Recent construction deaths in Brazil highlight the need for proper workplace protections

0 comments

Estimated reading time: 5 minutes

Andrew Richards 80x108Later this year, Brazil will host one of the world’s largest sporting events, the 2014 football World Cup. Andrew Richards highlights the problem of poor working conditions in the construction of stadia for the event, a problem that it is in no way confined to Brazil. He argues that countries with large numbers of workplace deaths tend to also be notable for their repression of trade unions. 

On 7th February 2014, Antônio José Pita Martins was killed at work. Aged 55, he became the third construction worker to die building the football stadium in Manaus, Brazil, in addition to another three already killed in stadia under construction in Sao Paulo and Brasilia  for the June 2014 World Cup. However, these deplorable statistics pale in comparison to those of Qatar, site of the 2022 tournament.
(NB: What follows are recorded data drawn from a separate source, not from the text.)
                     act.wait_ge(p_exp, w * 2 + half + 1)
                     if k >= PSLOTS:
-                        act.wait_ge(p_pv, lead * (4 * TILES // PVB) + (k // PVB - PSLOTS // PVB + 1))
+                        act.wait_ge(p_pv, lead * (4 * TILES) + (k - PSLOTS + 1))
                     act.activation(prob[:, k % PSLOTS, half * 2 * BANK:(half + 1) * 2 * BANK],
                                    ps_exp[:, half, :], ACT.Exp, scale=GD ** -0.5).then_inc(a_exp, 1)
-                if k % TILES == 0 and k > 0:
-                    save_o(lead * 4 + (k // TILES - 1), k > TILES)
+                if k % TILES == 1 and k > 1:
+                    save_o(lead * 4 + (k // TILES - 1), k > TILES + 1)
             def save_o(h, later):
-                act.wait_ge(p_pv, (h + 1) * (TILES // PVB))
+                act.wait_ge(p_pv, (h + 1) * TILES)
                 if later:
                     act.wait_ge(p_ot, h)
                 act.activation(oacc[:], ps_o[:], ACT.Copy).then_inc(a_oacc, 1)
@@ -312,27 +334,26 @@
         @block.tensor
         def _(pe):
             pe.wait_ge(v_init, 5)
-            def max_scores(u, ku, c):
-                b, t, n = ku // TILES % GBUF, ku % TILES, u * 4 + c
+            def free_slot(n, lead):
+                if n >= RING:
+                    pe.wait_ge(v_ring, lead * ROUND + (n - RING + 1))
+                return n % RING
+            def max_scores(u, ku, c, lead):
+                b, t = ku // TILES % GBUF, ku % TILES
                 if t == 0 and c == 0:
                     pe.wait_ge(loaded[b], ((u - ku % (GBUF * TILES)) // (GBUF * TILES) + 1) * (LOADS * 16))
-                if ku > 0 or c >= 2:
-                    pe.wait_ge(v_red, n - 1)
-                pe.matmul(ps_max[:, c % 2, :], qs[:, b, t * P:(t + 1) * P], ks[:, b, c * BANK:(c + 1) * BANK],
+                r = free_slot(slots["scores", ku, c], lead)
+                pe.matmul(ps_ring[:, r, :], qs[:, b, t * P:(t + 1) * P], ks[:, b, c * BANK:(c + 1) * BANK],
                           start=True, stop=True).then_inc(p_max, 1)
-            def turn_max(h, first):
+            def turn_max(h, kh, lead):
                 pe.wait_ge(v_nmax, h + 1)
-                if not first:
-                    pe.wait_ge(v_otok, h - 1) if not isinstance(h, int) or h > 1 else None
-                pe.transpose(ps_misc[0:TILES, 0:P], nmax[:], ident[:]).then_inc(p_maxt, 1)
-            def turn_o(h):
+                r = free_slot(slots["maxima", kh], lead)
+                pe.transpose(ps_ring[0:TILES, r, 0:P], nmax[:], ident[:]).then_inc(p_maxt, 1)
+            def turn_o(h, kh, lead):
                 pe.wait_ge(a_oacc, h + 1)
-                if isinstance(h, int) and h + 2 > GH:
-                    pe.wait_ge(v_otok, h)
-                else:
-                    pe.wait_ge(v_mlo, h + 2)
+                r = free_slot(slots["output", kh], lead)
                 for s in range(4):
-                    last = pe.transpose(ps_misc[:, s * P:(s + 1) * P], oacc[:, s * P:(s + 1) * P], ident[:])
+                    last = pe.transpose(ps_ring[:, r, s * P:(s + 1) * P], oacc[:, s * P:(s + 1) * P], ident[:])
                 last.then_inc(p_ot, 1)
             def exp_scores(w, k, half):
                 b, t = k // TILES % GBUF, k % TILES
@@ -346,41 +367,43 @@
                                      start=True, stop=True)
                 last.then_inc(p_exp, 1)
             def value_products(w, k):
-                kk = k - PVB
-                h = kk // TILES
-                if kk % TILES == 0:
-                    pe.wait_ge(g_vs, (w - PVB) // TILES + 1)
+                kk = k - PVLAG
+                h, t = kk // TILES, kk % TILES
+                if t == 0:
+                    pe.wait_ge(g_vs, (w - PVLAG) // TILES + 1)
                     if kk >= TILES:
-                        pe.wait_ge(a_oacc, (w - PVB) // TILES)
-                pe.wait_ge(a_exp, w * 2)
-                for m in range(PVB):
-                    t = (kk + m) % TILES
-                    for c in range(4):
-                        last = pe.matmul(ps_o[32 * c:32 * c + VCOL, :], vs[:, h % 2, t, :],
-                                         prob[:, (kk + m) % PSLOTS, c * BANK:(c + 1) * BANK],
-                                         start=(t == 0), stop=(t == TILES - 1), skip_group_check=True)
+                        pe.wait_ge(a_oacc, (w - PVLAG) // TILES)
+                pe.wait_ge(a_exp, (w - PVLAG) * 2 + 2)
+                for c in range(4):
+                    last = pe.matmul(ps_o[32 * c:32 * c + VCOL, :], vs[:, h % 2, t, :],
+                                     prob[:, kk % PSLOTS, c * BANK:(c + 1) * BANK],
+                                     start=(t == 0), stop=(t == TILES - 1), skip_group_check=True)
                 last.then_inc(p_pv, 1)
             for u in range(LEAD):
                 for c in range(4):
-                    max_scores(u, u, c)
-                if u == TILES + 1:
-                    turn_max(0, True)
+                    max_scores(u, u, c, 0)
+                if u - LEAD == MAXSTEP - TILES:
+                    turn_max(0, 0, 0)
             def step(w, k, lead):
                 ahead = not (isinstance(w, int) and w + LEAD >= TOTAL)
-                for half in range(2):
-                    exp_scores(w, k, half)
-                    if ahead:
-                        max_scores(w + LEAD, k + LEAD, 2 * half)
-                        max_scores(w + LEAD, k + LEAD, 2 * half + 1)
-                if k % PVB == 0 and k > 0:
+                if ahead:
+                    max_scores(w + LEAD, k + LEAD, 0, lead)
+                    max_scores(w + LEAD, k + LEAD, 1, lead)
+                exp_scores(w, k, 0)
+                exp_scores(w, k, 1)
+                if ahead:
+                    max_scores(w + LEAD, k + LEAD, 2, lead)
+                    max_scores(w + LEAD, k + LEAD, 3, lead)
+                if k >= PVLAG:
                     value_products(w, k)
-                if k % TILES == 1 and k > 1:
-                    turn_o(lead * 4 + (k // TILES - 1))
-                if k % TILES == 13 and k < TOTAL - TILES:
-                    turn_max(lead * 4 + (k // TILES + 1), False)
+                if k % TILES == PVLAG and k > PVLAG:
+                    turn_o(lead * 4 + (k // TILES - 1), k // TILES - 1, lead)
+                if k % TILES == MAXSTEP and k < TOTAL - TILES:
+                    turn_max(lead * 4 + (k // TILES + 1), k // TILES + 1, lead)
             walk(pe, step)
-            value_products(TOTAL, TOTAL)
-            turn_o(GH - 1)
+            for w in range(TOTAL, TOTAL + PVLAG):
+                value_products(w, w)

On 24th January 2014, The Guardian reported that 185 Nepalese construction workers died in 2013 alone as a result of the appalling working conditions, akin to outright slavery, underpinning Qatar’s own preparations. The International Trade Union Confederation (ITUC) has painted an even more horrendous picture. Given Qatar’s reported need for between half and one million additional workers from Nepal, India and other South Asian and African countries to complete its preparations for 2022, the ITUC has warned that at current fatality rates, more than 4,000 workers risk losing their lives “before a ball is kicked at the 2022 World Cup”.

Preparations for the world’s premier sporting event obviously generate publicity, and it is to the credit of progressive elements in the media and of organizations such as the ITUC and Amnesty International that they are highlighting the suffering entailed. Yet this suffering represents the tip of a huge iceberg when compared to the deplorable working conditions and fatalities endured by millions of workers across the globe, especially in developing countries. In September 2005, the International Labor Office (ILO) reported that approximately 2.2 million people die of work-related accidents and diseases every year, but added that this is probably a huge underestimation due to poor reporting and coverage systems in many developing countries. For example, in 2005 India reported a mere 222 fatal accidents in the workplace, while the Czech Republic, with a working population approximately 1% of that of India, reported 231. The ILO therefore estimated the true number of fatal accidents in India at a staggering 40,000. Such high fatalities are a function of the weak or nonexistent protections existing for many workers in most developing countries. Certain economic activities present in both industrialized and developing countries, such as mining and construction, are inherently dangerous, yet fatality rates in these sectors are far higher for workers in the developing world.

Brazil stadium
Credit: Gabriel Smith (Creative Commons BY)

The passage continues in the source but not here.